Well I guess no more than any other moose in the wild is wolf bait Dave..

I really don't see the need to transplant moose in this province, they seem to be doing fine in the places that moose do fine in.. If some of the mountain zones are not doing well with moose there are other issues at play here and just adding more moose will not solve the problem. I don't hunt those areas so I can't make a call on what those issues may be. But I do know the species well, and have experienced more than one die off in good moose habitat and moose have the ability to recover fast if the habitat can support them. And as was mentioned before,, moose are not like other animals in way that they do not like to be handled, they do not do well transplanting and in the past have proven quite diffecult as in a lot of cases they will just walk back home,, regardess of how far it is.

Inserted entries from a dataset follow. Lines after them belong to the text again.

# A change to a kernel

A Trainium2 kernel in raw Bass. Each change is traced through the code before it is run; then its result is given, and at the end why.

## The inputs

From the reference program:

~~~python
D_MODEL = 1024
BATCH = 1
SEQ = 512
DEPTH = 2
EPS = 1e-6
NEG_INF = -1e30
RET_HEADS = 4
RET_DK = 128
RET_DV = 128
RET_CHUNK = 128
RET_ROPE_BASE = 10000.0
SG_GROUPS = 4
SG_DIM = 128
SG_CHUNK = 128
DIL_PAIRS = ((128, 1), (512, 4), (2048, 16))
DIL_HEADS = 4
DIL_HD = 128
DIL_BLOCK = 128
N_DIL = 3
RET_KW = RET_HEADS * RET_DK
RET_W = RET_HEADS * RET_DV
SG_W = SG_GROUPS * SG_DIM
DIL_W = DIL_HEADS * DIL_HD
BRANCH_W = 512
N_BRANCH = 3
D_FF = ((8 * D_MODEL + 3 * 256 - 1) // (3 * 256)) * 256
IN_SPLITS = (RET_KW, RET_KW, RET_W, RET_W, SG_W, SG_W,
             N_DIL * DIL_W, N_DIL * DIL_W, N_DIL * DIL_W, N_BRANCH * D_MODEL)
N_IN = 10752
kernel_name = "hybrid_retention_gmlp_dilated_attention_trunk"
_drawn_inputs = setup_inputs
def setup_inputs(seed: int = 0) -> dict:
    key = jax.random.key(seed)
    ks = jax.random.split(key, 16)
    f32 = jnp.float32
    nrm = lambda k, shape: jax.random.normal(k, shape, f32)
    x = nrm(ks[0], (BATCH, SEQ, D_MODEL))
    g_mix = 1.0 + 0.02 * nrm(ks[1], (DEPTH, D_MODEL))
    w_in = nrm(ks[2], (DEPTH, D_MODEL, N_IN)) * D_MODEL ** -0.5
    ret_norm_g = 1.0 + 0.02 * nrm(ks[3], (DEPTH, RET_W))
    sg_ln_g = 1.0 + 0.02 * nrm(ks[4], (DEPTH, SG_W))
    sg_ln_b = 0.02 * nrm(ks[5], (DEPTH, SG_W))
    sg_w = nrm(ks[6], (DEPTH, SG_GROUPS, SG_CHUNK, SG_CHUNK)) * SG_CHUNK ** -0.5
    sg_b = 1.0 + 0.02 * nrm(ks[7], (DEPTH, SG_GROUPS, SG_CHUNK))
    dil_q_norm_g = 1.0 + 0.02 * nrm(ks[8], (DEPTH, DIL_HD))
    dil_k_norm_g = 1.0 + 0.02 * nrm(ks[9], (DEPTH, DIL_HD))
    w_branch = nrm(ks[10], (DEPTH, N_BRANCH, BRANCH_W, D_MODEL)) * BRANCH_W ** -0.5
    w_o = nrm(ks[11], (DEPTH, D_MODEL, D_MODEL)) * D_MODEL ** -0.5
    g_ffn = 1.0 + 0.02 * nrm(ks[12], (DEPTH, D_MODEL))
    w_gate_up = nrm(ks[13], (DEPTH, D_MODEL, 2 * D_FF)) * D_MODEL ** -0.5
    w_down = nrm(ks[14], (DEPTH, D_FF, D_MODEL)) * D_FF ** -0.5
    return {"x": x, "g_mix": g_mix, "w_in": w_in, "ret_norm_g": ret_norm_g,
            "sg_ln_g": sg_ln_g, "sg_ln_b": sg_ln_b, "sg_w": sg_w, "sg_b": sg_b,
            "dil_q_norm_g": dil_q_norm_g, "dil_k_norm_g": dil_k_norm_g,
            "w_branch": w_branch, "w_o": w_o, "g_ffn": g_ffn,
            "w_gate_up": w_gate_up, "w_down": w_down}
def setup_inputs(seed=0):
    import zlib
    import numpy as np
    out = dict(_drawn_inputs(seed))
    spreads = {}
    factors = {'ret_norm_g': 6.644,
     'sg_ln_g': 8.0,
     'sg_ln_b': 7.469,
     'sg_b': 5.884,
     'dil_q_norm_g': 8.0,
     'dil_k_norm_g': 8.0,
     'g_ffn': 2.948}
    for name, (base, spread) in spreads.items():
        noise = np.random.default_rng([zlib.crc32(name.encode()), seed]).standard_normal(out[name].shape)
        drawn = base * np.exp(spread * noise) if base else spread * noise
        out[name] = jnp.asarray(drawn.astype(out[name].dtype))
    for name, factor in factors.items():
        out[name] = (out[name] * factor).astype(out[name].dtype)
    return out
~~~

In this case and do to the small size of Elk Island if the population gets to a point that they become a threat to themselves or other animals in the park I would not have a problem with a controled harvest. As far as the high fence issue,, personely that wouldn't be an issue with me as I bring the animal to me,, I don't chase it.

Hunting moose in EIP ceratinly would not be a dream hunt of mine but given the opurtunity I certainly think I would put in for a draw,, why not.. For me it would be a meat hunt with the possibility of a nice set of antlers,, probably wouldn't be my proudest set but what the heck,, it would fill the freezer.